13.2. Senior Management
The Company’s Senior Management is required to:
- fully engage in the implementation of policies, procedures and arrangements for the identification, management and ongoing monitoring of conflicts of interest;
- adopt a holistic view to ensure the identification of potential and emerging conflicts within and across business lines and to ensure that informed judgments are made with respect to materiality;
- raise awareness and ensure compliance of relevant individuals by ensuring: regular training (including to contractors and third-party service providers’ staff) both at induction and in the form of refresher training; the clear communication of policies, procedures and expectations; that awareness of conflicts procedures forms part of the performance review/appraisal process, and that the best practice is shared throughout the Company;
- sponsor robust systems and controls and effective regular reviews to ensure that strategies and controls used to manage and mitigate risks remain appropriate and effective and that appropriate warnings and disclosures are issued to clients where necessary;
- utilize management information to remain sufficiently up-to-date and informed; and
- support an independent review of the processes and procedures in place.
13.3. Employees or/ relevant persons
Individuals are required to identify new conflicts of interest arising out of the activities/services that they perform and engage in the process to notify line management upon identifying any potential conflict.
The Company’s employees are subject to rules designed to avoid conflict of interest with activities they undertake outside the Company.
The Company’s employees will not accept any gifts other than those considered in line with the business activities undertaken by the Company and is committed to avoiding conflict of interest resulting from exclusive gifts from its clients.

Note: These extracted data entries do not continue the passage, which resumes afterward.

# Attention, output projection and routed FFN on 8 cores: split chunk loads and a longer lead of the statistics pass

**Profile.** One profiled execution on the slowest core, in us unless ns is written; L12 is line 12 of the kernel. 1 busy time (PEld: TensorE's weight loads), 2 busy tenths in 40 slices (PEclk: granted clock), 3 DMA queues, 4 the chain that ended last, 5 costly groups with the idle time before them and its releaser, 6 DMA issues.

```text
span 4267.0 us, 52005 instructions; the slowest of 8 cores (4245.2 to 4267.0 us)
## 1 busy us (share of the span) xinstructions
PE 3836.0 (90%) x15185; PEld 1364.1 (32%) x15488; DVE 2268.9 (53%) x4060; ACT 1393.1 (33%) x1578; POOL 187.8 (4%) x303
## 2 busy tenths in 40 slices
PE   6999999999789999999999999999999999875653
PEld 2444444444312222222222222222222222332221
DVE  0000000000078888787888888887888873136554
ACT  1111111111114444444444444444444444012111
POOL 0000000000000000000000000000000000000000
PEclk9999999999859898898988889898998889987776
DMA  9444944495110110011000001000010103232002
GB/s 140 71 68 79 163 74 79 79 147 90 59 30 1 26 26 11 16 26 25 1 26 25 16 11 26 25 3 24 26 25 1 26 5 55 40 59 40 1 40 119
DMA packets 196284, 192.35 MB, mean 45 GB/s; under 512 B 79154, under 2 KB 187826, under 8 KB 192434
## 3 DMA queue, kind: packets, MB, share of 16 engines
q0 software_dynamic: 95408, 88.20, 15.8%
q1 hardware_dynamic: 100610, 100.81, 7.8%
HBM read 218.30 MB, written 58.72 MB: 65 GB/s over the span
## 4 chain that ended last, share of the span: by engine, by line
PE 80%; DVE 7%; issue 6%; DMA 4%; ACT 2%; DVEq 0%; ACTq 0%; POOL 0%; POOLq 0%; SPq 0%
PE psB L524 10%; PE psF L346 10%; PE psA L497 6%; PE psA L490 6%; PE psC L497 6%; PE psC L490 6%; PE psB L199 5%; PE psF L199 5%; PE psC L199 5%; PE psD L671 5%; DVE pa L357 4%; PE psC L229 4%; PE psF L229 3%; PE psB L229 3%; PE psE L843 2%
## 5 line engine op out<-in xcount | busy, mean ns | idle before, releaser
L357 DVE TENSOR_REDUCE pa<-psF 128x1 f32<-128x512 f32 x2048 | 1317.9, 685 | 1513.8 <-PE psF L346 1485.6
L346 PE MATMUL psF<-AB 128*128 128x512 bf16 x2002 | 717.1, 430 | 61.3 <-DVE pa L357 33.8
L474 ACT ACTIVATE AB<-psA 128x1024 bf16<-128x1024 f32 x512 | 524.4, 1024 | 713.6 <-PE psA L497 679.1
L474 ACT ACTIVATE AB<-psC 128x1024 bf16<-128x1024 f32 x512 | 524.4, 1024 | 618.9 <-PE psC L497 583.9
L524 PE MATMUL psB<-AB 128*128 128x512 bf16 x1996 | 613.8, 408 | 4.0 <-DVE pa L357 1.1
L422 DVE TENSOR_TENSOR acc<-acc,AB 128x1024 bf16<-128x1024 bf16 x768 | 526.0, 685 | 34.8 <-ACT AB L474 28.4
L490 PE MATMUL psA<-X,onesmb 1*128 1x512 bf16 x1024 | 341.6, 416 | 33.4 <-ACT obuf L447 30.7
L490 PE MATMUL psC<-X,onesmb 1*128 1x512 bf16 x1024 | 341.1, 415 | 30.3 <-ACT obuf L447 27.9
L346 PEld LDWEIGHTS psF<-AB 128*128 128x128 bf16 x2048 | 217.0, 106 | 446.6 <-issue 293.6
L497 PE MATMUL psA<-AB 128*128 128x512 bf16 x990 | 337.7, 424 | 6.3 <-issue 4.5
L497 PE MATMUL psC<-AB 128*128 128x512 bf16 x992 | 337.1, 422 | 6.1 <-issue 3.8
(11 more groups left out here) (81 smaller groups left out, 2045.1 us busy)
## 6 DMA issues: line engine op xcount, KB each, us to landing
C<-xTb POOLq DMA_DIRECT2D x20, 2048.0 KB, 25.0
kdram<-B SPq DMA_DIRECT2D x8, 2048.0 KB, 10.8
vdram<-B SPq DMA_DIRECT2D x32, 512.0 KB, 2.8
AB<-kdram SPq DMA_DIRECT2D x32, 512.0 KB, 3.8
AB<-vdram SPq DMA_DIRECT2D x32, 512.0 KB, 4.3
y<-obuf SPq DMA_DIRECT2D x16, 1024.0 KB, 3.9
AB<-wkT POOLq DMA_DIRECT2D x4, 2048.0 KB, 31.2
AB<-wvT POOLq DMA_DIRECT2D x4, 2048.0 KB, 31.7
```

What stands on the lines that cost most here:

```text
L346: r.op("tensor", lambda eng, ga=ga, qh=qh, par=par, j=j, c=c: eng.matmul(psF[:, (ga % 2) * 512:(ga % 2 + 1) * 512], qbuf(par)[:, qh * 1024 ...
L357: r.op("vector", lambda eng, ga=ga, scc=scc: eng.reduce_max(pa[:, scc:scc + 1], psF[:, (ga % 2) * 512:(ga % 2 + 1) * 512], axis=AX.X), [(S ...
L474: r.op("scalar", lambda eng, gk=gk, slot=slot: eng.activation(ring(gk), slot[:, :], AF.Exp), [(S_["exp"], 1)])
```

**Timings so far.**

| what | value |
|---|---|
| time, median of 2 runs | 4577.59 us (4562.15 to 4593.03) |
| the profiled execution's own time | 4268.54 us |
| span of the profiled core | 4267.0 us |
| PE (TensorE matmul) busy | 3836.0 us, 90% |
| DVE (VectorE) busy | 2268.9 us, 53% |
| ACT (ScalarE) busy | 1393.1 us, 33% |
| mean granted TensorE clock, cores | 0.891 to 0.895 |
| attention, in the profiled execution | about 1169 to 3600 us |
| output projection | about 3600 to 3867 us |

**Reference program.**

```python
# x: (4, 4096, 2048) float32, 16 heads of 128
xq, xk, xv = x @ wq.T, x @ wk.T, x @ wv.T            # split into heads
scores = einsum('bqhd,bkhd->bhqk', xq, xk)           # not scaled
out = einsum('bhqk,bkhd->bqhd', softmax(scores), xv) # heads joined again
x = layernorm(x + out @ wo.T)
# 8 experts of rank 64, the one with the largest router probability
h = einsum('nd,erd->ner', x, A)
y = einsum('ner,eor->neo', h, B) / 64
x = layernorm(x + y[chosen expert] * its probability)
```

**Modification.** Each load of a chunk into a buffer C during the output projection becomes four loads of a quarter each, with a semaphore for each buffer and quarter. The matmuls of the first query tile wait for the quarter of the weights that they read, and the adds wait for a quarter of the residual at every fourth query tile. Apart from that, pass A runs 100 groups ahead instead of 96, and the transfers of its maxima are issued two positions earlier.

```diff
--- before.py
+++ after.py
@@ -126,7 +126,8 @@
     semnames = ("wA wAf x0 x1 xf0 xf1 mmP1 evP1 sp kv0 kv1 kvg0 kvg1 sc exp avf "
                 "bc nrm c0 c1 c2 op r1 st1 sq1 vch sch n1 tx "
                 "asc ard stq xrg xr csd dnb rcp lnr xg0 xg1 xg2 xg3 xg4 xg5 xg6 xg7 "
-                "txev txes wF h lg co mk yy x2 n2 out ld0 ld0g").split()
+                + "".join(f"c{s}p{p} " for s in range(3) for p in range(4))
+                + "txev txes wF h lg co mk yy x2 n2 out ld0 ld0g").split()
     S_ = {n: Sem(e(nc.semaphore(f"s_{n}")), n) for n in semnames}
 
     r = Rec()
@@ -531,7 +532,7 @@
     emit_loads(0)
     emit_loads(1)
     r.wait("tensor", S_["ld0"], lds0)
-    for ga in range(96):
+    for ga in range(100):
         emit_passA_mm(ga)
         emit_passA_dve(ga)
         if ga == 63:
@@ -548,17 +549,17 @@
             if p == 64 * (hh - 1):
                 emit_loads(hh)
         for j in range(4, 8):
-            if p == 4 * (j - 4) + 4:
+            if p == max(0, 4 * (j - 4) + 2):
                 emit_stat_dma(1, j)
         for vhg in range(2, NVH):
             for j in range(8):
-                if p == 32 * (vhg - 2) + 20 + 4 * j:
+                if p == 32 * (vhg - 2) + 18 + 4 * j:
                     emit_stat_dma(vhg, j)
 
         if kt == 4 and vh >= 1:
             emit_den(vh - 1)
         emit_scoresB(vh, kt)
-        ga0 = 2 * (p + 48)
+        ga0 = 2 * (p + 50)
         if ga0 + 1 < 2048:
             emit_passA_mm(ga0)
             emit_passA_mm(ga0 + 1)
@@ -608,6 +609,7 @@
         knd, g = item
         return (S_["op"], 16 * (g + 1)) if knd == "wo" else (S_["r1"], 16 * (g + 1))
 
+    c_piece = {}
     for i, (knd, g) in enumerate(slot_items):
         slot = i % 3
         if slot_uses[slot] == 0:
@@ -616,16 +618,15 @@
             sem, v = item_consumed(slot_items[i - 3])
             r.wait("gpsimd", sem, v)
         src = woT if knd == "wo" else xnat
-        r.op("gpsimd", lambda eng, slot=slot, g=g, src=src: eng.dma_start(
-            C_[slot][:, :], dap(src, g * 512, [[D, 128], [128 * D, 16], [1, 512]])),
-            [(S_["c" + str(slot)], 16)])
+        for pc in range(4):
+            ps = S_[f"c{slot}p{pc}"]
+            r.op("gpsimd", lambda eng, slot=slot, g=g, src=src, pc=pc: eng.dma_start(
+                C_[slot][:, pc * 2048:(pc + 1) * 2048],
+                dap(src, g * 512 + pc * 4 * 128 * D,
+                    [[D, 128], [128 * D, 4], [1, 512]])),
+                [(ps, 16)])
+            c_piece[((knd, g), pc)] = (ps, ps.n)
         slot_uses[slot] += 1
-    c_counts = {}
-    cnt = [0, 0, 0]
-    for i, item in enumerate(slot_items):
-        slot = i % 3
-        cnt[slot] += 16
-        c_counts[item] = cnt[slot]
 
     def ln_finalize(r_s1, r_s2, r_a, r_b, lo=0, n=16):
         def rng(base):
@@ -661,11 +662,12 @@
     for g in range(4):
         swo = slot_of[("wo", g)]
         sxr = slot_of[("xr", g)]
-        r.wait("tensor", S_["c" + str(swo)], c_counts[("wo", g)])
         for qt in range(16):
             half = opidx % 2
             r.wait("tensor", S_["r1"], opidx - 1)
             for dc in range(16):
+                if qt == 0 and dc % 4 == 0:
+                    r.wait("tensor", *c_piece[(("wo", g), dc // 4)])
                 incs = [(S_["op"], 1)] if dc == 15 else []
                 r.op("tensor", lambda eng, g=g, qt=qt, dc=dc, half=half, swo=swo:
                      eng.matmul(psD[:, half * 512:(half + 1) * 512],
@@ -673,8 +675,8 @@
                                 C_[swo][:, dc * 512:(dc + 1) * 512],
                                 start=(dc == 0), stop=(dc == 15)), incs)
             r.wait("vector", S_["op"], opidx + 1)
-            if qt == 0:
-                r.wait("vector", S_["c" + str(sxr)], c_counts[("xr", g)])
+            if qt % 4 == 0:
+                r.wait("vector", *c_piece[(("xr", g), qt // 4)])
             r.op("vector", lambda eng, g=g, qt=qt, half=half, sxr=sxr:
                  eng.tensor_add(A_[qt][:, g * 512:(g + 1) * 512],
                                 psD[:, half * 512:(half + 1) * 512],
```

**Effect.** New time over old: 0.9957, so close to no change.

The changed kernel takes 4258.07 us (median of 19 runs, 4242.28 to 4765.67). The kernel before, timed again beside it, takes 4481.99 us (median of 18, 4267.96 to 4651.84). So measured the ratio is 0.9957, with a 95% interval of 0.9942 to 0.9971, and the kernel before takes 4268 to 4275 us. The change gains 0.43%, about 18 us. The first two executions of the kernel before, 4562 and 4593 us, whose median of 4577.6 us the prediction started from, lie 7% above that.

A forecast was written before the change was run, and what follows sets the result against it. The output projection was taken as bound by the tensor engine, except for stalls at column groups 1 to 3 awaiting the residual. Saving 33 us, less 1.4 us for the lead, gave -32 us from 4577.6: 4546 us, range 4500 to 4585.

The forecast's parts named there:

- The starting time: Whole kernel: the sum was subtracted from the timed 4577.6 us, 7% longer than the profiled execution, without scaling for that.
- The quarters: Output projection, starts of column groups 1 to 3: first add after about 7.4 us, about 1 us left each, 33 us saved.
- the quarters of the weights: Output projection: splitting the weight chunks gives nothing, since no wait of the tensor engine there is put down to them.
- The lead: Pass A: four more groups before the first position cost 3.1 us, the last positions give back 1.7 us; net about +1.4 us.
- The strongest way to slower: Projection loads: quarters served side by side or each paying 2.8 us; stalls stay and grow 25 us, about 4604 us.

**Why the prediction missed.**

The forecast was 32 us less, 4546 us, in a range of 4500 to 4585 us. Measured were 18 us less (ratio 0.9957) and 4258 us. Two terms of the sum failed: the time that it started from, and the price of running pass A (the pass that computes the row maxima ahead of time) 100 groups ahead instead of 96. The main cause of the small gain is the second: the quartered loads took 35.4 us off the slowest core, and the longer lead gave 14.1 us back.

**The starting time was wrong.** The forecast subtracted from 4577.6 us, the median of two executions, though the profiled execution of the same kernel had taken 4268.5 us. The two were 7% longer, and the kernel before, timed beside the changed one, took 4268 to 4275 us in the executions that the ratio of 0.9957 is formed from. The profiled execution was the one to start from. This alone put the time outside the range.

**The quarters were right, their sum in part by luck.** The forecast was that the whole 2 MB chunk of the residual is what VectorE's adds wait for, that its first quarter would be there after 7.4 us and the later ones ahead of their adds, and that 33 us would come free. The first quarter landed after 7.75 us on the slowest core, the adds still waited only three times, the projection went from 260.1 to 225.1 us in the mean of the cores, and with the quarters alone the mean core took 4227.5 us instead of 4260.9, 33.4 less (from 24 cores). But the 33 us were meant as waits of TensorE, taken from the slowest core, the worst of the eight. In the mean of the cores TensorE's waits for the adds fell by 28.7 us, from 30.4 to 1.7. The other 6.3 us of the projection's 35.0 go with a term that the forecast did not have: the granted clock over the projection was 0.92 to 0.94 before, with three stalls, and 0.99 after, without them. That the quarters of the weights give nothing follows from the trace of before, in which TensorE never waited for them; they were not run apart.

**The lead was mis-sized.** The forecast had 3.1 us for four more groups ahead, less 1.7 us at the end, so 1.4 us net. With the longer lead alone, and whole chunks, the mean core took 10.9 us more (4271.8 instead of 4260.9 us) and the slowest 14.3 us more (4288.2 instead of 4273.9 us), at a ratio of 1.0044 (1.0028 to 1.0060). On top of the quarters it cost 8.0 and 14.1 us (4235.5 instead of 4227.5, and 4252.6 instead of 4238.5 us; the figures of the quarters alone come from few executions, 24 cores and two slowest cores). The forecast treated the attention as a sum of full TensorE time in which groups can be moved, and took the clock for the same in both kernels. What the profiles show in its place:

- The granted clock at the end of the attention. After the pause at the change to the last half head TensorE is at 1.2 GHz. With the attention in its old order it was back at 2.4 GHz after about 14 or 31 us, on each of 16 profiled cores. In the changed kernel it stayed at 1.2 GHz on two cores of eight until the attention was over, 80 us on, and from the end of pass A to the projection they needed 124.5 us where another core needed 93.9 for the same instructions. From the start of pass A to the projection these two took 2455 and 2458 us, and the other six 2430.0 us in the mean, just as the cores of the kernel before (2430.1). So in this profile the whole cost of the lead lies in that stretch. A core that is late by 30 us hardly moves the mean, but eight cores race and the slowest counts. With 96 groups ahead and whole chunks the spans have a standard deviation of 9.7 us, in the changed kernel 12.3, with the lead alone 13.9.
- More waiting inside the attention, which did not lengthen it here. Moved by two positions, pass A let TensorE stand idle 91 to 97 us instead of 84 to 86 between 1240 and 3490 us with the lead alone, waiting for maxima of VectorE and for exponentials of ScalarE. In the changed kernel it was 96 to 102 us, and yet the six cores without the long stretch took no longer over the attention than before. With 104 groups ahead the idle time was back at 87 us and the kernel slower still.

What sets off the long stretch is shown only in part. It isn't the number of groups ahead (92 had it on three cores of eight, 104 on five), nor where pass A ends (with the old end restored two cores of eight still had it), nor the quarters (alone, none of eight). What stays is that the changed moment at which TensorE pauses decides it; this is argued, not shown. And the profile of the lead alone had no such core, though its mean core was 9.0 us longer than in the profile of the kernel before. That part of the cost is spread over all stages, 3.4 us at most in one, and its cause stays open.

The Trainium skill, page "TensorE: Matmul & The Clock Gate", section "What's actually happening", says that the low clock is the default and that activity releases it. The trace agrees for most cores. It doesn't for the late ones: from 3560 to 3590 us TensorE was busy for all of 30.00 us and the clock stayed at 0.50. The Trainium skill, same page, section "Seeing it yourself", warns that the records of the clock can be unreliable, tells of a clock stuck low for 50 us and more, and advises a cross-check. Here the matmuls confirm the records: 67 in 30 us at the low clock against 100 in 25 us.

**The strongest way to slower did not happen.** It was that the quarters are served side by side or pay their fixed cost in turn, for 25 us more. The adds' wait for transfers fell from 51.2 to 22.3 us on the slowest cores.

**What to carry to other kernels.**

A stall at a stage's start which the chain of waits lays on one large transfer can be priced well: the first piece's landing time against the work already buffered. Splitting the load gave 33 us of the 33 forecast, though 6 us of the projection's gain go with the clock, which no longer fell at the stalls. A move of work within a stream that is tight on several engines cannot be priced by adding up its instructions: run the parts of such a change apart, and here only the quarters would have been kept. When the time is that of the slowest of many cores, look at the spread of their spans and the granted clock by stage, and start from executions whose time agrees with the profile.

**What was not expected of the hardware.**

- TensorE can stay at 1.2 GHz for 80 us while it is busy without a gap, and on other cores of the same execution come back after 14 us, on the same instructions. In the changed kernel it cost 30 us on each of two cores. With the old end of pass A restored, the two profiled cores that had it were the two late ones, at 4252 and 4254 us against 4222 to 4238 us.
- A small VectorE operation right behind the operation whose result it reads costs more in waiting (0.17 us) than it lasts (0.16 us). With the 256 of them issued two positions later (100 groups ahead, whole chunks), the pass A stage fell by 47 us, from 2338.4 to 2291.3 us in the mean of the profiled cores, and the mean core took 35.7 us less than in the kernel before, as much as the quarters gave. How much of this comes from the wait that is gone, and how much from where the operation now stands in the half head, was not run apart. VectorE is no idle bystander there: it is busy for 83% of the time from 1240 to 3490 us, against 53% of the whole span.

13.4. Compliance Department
The Company’s Conflicts Officer is the Head of Compliance who is responsible for the day to day management of the implementation of this policy. In particular he or/ his delegate, is responsible for:
- establishing the policy in relation to conflicts of interest;
- providing training oversight and aid;
- monitoring compliance with arrangements;
- the oversight of conflicts management;
- maintaining records in relation to conflicts of interest;
- reviewing and challenging the Conflicts Identification and Management Map; and
- providing appropriate internal reporting to the Board of Directors.
14. Conflicts Deadlock
Where line management cannot resolve a conflict to the satisfaction of all parties, the Compliance Head will, as the Approved Person with responsibility for Compliance and Risk, have the final say.
15. Policy Update
The Company may update this Policy from time to time, and we reserve the right to review and amend the terms of this policy and its arrangement whenever it deems appropriate as required by law. In the event that the Company materially changes this Policy the revised Policy will be uploaded in the Company’s Website.
In this respect, the client hereby agrees to accept posting of a revised Policy electronically on the Website as the actual notice of the Company to its clients. Any dispute over the Company’s Policy is subject to this notice and the Client Agreement.